Data items
------------------------------------------------------------
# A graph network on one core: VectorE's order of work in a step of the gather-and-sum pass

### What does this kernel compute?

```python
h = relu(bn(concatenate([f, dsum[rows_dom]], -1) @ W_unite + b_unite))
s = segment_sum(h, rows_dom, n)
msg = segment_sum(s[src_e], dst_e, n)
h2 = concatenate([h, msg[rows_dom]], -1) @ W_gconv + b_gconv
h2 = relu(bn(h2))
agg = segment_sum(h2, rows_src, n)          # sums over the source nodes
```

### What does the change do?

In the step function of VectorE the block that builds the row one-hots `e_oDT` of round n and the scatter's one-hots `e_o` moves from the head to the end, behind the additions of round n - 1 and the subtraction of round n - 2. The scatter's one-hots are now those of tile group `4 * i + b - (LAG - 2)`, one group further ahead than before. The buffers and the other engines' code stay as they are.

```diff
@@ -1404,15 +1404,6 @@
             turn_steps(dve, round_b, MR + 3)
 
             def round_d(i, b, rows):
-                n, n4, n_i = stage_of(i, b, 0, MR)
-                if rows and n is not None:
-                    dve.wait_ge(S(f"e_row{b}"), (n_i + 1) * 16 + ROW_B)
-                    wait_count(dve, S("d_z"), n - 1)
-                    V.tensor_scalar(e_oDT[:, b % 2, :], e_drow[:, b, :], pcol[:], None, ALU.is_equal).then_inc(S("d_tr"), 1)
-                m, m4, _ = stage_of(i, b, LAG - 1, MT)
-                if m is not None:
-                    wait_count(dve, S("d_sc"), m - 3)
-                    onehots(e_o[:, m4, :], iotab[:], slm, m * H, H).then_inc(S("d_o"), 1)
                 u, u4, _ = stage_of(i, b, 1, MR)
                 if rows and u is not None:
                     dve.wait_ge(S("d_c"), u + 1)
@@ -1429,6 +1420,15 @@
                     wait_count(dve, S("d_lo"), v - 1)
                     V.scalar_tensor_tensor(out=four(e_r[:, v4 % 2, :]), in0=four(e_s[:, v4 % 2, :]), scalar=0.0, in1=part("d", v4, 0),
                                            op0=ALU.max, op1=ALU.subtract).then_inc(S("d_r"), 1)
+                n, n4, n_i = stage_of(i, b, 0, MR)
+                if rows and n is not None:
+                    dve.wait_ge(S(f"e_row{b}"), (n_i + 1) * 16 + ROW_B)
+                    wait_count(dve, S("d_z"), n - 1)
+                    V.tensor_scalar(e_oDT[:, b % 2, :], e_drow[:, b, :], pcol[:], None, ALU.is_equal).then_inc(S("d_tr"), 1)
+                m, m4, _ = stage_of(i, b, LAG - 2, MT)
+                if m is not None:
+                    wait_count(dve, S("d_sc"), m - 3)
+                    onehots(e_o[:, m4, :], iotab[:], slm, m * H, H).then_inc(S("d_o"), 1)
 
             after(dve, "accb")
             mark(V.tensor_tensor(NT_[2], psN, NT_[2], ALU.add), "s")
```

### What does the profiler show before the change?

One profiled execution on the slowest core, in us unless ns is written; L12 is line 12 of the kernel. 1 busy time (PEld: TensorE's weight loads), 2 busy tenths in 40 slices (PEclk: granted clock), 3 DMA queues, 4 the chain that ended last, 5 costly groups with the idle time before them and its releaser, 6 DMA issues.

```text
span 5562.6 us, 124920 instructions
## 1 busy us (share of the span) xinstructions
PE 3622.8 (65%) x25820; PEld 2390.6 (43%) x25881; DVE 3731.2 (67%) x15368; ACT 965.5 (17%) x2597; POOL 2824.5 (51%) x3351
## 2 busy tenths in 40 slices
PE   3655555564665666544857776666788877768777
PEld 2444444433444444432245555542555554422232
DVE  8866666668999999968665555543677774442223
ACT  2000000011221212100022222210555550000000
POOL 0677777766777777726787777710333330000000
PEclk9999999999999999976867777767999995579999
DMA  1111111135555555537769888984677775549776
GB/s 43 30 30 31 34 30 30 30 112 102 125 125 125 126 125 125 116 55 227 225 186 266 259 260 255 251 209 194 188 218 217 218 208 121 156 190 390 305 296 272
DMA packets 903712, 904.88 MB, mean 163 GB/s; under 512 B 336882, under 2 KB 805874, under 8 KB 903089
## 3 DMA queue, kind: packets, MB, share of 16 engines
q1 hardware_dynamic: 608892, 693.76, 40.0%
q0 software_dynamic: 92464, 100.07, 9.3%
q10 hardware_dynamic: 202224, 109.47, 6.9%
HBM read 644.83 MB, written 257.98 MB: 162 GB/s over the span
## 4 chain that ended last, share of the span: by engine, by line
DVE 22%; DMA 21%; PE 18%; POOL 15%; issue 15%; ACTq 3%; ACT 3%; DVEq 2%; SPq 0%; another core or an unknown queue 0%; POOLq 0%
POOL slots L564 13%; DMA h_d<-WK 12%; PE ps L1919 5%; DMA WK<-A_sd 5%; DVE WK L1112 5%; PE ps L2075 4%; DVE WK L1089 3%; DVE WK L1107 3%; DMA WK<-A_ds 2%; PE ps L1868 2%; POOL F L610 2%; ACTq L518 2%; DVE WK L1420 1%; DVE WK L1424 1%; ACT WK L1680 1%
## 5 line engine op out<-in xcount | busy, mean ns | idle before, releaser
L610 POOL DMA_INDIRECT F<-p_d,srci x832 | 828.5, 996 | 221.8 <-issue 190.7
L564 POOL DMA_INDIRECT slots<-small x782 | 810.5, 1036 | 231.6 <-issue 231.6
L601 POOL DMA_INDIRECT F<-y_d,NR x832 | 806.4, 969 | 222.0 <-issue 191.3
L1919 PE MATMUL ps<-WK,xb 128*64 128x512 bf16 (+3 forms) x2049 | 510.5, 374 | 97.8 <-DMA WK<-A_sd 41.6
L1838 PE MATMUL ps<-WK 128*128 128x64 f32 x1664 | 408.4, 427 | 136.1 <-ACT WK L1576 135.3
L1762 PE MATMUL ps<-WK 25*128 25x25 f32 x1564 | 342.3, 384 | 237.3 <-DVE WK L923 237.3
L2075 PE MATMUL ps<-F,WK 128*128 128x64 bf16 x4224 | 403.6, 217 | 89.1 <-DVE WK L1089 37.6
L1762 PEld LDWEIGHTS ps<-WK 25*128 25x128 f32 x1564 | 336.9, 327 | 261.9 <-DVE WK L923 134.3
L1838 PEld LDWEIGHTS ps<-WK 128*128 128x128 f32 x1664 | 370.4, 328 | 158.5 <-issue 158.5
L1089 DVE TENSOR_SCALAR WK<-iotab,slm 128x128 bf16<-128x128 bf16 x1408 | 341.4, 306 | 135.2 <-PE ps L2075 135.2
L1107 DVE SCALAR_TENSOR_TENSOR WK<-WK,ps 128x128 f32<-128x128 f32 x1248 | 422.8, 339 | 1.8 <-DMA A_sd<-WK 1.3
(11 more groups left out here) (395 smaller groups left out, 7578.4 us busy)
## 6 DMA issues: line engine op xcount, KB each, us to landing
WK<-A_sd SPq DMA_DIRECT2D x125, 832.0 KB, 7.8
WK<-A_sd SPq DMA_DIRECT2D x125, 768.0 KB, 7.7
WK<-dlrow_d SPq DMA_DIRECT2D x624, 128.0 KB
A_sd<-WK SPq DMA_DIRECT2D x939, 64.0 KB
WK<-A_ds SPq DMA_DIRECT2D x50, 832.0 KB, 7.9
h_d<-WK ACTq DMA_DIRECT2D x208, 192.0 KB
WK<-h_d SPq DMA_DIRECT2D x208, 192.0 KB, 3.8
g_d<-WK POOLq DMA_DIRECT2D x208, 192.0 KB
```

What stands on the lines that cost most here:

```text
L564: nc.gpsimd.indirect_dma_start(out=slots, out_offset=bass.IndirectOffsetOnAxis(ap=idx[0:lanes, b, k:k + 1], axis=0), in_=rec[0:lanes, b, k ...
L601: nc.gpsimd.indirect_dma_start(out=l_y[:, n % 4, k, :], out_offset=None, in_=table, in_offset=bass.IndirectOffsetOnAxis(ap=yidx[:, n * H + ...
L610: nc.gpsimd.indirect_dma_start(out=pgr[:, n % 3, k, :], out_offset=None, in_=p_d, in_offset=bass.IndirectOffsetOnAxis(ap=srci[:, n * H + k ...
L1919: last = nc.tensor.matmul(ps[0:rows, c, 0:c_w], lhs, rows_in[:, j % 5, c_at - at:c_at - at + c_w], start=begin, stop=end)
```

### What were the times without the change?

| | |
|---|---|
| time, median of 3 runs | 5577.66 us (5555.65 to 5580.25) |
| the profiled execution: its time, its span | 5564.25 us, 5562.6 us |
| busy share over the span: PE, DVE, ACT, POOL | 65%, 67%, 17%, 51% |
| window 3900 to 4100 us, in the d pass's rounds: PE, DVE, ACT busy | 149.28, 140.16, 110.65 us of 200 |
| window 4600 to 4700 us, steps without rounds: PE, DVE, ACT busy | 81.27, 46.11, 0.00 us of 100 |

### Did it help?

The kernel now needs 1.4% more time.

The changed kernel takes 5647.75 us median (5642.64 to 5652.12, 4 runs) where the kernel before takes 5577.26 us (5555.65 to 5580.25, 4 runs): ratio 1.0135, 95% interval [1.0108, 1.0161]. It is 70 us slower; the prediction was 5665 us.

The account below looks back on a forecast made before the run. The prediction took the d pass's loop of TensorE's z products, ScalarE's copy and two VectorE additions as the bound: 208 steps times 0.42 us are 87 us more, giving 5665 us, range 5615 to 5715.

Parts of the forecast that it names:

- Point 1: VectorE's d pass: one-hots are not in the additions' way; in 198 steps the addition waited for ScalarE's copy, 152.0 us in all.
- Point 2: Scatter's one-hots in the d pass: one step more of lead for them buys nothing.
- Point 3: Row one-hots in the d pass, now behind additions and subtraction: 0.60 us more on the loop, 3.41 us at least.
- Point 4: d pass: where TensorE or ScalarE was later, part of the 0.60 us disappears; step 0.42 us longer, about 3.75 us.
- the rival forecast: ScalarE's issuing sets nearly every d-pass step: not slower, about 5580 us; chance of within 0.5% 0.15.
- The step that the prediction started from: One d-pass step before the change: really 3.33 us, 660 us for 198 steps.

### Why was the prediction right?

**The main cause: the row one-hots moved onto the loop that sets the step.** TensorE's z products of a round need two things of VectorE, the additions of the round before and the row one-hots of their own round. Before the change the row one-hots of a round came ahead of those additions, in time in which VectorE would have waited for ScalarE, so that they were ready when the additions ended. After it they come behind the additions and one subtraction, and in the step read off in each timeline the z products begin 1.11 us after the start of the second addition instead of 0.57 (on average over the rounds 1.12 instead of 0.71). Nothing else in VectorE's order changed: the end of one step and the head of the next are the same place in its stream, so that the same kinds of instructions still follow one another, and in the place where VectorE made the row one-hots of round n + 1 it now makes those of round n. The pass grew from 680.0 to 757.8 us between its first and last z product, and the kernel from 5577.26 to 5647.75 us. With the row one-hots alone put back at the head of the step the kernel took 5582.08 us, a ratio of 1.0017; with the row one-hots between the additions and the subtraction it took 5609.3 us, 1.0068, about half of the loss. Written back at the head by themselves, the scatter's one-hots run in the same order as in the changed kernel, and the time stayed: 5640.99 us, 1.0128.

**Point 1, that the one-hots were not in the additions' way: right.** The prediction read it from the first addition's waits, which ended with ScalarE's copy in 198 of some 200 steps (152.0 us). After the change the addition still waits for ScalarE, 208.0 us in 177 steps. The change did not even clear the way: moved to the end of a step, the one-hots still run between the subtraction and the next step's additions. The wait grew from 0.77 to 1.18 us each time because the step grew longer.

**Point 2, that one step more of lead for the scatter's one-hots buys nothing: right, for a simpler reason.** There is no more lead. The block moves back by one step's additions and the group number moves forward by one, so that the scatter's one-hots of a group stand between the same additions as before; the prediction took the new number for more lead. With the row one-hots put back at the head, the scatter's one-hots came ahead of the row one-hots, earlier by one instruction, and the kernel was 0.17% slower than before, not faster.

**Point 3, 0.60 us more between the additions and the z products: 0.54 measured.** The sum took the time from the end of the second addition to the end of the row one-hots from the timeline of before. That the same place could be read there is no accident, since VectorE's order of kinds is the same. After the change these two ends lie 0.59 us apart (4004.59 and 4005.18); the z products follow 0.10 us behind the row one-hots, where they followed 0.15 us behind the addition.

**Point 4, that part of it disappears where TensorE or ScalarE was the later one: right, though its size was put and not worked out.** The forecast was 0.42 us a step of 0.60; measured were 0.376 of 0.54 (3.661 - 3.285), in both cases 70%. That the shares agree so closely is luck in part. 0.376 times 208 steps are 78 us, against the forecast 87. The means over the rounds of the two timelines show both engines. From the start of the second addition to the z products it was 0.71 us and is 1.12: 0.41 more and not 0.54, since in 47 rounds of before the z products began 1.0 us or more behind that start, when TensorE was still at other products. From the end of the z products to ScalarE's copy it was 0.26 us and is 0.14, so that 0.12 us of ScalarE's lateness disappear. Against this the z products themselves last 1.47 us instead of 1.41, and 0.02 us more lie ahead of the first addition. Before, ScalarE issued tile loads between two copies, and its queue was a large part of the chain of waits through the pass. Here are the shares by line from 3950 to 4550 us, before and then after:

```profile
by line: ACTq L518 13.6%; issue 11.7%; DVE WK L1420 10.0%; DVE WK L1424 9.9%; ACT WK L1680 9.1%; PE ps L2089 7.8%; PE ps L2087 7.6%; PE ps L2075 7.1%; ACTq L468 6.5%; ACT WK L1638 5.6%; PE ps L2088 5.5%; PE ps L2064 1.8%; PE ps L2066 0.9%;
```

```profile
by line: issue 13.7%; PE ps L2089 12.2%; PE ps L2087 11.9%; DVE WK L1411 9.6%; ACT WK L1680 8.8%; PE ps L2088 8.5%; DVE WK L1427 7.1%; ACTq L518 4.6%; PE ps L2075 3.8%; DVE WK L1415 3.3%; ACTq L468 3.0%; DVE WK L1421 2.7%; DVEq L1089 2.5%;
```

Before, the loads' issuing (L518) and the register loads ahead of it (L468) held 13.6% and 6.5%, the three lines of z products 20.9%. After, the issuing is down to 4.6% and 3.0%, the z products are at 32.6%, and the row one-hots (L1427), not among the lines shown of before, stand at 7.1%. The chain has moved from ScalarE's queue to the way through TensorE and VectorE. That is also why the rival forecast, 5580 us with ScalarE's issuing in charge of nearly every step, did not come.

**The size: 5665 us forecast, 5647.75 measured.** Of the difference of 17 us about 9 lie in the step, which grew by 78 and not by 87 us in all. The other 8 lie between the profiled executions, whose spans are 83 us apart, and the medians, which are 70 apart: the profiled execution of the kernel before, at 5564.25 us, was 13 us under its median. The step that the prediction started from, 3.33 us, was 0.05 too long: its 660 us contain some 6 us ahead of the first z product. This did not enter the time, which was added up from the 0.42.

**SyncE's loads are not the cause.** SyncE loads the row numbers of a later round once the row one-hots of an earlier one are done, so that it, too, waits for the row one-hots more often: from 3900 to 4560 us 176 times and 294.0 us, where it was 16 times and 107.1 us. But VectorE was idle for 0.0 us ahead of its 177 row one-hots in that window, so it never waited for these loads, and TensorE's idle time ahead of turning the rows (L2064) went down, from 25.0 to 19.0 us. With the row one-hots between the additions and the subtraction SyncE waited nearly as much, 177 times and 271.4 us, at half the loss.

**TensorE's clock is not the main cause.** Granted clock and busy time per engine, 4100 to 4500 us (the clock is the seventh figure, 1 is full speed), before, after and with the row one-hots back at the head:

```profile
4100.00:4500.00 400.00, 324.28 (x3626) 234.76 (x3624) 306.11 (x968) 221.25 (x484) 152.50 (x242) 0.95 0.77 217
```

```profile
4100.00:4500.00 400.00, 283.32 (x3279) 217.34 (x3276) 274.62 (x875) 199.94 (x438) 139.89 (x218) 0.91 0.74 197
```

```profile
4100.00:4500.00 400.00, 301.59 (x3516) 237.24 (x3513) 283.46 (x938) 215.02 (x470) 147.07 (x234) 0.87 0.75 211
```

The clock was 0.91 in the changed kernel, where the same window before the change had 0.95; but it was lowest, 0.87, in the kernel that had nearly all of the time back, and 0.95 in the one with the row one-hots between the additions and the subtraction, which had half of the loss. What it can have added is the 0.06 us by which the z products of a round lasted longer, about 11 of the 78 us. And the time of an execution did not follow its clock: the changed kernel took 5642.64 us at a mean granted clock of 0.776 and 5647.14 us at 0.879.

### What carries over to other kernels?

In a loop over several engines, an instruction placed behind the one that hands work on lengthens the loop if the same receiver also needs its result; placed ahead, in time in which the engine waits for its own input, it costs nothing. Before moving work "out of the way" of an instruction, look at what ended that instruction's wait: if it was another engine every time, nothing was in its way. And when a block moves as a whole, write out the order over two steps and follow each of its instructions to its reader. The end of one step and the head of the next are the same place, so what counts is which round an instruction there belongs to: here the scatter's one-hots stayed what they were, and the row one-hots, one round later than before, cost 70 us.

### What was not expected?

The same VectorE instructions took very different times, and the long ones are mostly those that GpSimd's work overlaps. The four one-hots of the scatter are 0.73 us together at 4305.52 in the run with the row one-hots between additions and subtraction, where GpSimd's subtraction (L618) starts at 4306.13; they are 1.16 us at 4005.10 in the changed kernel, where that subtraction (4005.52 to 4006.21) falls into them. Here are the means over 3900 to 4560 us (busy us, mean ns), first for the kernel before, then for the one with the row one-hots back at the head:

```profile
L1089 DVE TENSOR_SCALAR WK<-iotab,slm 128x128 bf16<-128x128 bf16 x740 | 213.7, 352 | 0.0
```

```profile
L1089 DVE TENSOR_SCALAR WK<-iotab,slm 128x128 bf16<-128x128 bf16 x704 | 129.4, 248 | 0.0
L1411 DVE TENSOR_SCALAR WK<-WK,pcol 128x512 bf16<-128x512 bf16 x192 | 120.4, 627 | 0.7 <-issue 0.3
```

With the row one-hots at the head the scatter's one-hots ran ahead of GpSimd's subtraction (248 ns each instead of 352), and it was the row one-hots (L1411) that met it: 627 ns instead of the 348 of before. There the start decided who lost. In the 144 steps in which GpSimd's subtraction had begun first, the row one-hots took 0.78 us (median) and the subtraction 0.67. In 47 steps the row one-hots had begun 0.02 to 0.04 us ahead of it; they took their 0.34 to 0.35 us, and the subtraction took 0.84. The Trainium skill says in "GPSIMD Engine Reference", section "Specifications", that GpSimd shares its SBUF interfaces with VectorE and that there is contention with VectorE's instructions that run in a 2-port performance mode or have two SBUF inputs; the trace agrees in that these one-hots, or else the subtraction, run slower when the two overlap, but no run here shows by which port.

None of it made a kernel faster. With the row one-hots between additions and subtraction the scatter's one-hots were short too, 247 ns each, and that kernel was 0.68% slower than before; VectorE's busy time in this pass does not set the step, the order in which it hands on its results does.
------------------------------------------------------------
**DIRECTIONS**
Word for word, restate the data above from its first line down to and including the line with "### What does the change do?".

**RESPONSE TO THIS TASK**
# A graph network on one core: VectorE's order of work in a step of the gather-and-sum pass

### What does this kernel compute?

```python
h = relu(bn(concatenate([f, dsum[rows_dom]], -1) @ W_unite + b_unite))
s = segment_sum(h, rows_dom, n)
msg = segment_sum(s[src_e], dst_e, n)
h2 = concatenate([h, msg[rows_dom]], -1) @ W_gconv + b_gconv
h2 = relu(bn(h2))
agg = segment_sum(h2, rows_src, n)          # sums over the source nodes
```

### What does the change do?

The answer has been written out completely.